Housing New Zealand tenants could face stricter rules on dog ownership as the agency reviews its policy to cut staff time and costs.
The cost and health and safety risks associated with dogs, as well the difficulty with placing dog owners in state houses has prompted the policy review - which has raised concerns that tenants could be forced to give up their dogs.
A Housing New Zealand spokesman said the review would address issues such as how much harder it was to find state houses for dog owners, and for them to move to a private rental where often dogs weren't permitted.
A policy change could affect up to half of Housing New Zealand's 69,000 properties.
The spokesman said dogs added "significant costs" for taxpayers in terms of staff time and in repairing damage done by dogs.
Housing New Zealand also identified vet bills, clearing flea infestations, dog bites and the stress associated with dog complaints from neighbours or the public as other risks.

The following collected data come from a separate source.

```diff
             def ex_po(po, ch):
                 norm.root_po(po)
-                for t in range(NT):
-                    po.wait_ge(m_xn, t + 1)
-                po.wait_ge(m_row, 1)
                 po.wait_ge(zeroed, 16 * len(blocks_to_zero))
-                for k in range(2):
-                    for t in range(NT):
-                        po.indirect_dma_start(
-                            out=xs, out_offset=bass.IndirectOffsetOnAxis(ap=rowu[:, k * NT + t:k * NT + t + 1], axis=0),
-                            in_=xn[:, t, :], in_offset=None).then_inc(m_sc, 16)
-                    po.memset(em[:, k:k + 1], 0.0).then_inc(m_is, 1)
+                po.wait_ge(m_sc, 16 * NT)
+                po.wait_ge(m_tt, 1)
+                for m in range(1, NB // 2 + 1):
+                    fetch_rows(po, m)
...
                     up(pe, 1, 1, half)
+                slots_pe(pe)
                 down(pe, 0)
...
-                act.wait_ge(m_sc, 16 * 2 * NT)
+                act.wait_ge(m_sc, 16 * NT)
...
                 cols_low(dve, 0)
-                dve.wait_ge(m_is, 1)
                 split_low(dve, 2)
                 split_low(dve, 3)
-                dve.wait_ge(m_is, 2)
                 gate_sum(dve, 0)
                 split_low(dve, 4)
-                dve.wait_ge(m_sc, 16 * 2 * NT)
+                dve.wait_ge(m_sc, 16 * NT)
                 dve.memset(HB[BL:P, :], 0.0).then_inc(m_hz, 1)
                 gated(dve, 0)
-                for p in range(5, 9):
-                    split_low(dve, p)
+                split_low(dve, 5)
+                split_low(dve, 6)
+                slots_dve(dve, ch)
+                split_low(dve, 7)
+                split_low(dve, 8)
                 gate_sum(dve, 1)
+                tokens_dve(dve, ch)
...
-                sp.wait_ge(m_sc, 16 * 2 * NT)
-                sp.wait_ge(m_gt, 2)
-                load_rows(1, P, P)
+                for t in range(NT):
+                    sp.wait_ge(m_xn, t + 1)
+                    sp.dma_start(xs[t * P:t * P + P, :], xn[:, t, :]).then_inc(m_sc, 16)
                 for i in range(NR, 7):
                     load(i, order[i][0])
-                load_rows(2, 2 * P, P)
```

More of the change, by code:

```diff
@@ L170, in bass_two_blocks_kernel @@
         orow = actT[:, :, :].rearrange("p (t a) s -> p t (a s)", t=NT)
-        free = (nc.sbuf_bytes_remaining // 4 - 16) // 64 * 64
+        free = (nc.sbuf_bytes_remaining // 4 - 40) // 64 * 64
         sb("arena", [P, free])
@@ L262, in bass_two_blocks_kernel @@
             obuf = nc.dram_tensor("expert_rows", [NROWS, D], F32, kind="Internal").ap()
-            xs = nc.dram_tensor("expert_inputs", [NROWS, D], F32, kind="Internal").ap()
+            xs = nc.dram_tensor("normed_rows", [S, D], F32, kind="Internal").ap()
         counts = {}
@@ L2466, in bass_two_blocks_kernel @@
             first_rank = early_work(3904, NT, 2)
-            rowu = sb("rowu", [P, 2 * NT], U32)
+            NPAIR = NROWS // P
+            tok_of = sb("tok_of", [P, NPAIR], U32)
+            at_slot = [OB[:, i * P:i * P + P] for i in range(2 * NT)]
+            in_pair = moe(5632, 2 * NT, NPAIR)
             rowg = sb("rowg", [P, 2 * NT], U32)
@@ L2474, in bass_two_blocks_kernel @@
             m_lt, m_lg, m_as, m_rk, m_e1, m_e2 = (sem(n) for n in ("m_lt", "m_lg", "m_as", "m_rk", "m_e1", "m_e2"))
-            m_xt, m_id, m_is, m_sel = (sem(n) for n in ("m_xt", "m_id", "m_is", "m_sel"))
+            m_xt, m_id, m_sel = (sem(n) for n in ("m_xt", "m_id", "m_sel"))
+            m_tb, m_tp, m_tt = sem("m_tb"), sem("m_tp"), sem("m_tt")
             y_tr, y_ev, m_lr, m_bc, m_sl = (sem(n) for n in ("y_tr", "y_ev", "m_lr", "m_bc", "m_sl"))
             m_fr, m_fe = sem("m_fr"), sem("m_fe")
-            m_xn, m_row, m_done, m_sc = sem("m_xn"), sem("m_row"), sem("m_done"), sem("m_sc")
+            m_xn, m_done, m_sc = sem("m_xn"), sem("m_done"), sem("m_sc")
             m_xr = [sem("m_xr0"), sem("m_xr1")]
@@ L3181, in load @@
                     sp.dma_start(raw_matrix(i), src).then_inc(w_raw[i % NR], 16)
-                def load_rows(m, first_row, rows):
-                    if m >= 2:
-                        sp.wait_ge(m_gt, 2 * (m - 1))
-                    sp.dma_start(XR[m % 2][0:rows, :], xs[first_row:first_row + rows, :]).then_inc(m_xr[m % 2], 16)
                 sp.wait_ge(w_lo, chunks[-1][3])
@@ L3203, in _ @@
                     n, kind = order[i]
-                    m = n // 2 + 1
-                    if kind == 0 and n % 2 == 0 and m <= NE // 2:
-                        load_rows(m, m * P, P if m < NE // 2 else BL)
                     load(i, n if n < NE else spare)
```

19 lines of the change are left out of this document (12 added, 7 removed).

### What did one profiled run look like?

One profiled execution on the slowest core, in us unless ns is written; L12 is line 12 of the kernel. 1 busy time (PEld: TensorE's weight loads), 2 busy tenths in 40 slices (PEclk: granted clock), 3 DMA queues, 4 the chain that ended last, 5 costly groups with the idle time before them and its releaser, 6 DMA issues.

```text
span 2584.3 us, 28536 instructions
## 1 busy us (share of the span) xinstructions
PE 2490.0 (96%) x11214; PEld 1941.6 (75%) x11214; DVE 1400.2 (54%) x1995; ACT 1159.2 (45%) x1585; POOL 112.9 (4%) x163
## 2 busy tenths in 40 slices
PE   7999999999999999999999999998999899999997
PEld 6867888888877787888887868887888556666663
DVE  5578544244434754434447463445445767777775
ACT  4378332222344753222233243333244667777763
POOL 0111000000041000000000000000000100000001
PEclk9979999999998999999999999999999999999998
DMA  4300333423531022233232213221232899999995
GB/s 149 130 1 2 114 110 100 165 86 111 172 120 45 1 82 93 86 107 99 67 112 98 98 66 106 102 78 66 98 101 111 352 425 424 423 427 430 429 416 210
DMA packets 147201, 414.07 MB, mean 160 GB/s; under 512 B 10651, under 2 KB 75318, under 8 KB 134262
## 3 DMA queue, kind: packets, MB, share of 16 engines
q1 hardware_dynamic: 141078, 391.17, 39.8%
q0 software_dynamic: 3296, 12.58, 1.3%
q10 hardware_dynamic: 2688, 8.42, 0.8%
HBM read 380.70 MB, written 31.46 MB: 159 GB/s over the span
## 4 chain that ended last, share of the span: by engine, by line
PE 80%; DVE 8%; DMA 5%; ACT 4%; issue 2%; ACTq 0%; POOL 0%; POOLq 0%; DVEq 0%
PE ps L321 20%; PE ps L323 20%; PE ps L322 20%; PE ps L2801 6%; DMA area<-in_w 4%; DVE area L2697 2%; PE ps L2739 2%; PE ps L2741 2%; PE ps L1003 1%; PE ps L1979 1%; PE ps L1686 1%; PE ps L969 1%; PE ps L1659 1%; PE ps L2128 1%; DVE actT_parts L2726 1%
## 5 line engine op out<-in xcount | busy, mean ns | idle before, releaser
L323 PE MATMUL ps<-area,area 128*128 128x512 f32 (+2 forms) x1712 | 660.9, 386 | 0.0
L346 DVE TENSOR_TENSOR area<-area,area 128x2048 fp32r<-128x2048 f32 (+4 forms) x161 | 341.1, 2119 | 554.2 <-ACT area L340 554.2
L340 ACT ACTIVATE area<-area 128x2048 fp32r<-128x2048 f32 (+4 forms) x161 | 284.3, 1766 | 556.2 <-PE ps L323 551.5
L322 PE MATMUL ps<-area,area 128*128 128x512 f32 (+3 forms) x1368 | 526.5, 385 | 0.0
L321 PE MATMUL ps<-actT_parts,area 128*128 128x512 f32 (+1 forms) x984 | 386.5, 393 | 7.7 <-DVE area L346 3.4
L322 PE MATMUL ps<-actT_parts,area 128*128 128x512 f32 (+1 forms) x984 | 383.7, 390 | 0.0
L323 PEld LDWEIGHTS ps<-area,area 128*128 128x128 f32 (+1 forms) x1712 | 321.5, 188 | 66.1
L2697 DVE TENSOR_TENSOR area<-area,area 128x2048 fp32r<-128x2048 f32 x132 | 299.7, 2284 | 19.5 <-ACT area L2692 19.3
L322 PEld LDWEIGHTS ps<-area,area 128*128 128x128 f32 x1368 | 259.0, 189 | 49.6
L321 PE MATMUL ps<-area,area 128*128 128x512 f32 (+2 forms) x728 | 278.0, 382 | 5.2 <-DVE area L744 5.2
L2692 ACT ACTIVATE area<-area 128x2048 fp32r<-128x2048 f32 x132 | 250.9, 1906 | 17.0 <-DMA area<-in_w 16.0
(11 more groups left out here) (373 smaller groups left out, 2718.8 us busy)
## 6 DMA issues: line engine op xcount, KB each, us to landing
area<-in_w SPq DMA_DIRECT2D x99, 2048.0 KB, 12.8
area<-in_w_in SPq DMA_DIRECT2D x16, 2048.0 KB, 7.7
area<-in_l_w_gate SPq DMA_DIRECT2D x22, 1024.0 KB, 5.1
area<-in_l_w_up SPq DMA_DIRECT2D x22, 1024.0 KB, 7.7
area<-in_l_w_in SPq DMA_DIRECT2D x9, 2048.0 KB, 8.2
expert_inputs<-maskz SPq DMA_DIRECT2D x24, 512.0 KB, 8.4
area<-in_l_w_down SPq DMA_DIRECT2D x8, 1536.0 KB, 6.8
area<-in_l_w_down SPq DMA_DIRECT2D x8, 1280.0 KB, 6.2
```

Under the current policy tenants have to get permission from Housing New Zealand to have a dog on the property and the owner must prove it is registered and vaccinated.
But Hauraki-Waikato MP Nanaia Mahuta said responsible dog owners shouldn't be penalised because of irresponsible dog owners.
"Housing New Zealand needs to take into consideration that responsible dog owners are taking the required steps to ensure they are looking after the dog on their property and that dog isn't a harm to anyone."
She had not heard from tenants in her electorate about the current policy, so could not gauge whether it was working.
Royal New Zealand SPCA president Bob Kerridge said a change in the policy could make it even harder than it already was for Housing New Zealand tenants to have dogs.
"What they are doing is depriving families of the enjoyment of having an animal. I think any measures that deprive people of that enjoyment are not to be applauded in any shape or form.
"Unless they were causing a problem I think that would be very unfair."
He urged Housing New Zealand to talk to the SPCA about its policy review, and suggested it considered the size and breed of dog when writing the rules.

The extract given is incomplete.